Hi, and welcome to the club!  Great to have you with us!  Now that you're here, it would great if you'd head over to the Introductions section and tell us about yourself (like BBQ experience), so we know your experience level.  It's also great to add a first name, and town, to your signature line, so we know you better.  We're pretty informal and familiar, around here! ;)

To answer your question - yes and no.  I need more information... what kind of pork roasts are you using?  3 lbs is really small, and will not smoke well.  Small cuts (under about 7 lbs), that require a "stall" (where the internal fat renders for several hours, and the temperature stops climbing) are unpredictable.  This happens more with briskets, but pork roasts can too.  Now, if you are smoking, say, two 7 lb Boston butts, they will time like one, not a 14 lb hunk of meat.

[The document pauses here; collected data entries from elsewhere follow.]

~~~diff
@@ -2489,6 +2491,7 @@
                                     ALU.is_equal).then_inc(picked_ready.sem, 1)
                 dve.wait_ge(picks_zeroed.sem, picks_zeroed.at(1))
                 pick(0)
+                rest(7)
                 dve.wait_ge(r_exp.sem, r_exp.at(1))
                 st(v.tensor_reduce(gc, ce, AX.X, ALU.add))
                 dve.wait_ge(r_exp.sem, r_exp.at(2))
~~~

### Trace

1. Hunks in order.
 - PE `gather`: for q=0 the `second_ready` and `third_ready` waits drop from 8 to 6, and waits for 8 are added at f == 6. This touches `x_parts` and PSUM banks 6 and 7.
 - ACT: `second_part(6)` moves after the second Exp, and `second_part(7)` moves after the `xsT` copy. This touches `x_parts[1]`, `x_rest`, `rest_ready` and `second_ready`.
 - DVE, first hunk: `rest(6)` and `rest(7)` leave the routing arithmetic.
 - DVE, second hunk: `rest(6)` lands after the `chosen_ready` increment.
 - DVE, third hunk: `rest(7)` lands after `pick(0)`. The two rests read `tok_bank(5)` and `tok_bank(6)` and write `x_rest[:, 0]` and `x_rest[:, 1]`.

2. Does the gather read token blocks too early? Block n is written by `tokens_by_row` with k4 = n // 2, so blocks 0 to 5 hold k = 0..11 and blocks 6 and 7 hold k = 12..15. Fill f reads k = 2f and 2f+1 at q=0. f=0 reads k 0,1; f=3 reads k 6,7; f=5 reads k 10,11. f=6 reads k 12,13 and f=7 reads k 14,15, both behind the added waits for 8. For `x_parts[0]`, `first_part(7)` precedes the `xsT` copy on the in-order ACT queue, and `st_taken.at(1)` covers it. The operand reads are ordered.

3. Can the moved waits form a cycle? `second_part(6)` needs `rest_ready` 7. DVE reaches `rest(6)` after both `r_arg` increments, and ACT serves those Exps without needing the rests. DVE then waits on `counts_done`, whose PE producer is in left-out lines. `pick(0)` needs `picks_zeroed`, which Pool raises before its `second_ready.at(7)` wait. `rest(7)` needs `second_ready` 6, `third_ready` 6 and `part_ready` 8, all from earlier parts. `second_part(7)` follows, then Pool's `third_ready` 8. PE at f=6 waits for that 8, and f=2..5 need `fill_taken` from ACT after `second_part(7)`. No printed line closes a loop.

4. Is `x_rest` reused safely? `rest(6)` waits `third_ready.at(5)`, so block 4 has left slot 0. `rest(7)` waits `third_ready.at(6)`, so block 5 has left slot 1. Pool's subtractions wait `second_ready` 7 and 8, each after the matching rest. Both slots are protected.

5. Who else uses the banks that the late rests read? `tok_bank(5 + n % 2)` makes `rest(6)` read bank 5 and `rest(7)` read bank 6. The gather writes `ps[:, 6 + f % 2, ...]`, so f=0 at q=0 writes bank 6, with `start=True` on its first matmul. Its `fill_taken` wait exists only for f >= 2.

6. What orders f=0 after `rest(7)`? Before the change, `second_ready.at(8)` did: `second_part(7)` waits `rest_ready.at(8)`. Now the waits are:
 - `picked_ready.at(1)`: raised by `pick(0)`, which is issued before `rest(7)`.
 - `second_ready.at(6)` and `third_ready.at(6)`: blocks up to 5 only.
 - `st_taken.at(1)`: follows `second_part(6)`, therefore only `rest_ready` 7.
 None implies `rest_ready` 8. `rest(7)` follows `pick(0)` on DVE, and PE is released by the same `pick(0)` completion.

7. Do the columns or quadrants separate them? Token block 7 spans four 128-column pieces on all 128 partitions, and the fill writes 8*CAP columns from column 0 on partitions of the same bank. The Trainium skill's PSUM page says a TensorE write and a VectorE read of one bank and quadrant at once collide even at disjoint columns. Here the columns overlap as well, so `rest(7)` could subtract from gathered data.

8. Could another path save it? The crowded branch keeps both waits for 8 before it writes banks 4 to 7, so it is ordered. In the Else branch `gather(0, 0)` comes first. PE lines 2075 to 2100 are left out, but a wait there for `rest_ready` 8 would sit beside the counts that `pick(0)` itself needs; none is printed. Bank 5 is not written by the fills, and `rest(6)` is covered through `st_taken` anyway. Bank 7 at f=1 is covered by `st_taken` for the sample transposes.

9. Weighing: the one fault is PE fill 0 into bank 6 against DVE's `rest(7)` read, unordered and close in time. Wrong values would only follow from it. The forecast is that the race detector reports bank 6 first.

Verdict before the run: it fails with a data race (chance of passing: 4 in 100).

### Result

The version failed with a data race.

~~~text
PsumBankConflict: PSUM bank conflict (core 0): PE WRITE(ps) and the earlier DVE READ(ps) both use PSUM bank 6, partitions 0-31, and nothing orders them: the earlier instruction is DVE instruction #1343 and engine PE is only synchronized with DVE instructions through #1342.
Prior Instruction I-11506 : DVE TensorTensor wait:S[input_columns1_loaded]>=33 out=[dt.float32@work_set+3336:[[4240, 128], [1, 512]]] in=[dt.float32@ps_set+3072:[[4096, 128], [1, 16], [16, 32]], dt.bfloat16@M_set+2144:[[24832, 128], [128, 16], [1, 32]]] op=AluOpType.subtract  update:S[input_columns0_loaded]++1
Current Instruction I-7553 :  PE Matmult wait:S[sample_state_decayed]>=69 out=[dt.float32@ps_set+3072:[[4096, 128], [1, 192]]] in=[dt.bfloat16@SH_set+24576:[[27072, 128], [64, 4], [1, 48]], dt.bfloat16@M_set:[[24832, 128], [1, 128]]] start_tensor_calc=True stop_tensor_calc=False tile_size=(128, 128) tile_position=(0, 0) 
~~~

Since you just said "pork roast," I'll give you my nickels-worth of 2... :)   There are several types of cuts that stores just label "pork roast," but they are far from the same!  I've seen 2 or 3 lb sections of pork loin labeled "pork roast."  This would be a terrible cut for pulled pork; way too lean!  What's common, in some regions, is to label a "picnic roast" as a pork roast.  You can tell the picnic cut because it has a straight bone and is usually cone-shaped (like a ham).  The picnic is the lower portion of the front leg.  This is a good cut for curing like ham, or for slicing, but not preferred for pulled pork.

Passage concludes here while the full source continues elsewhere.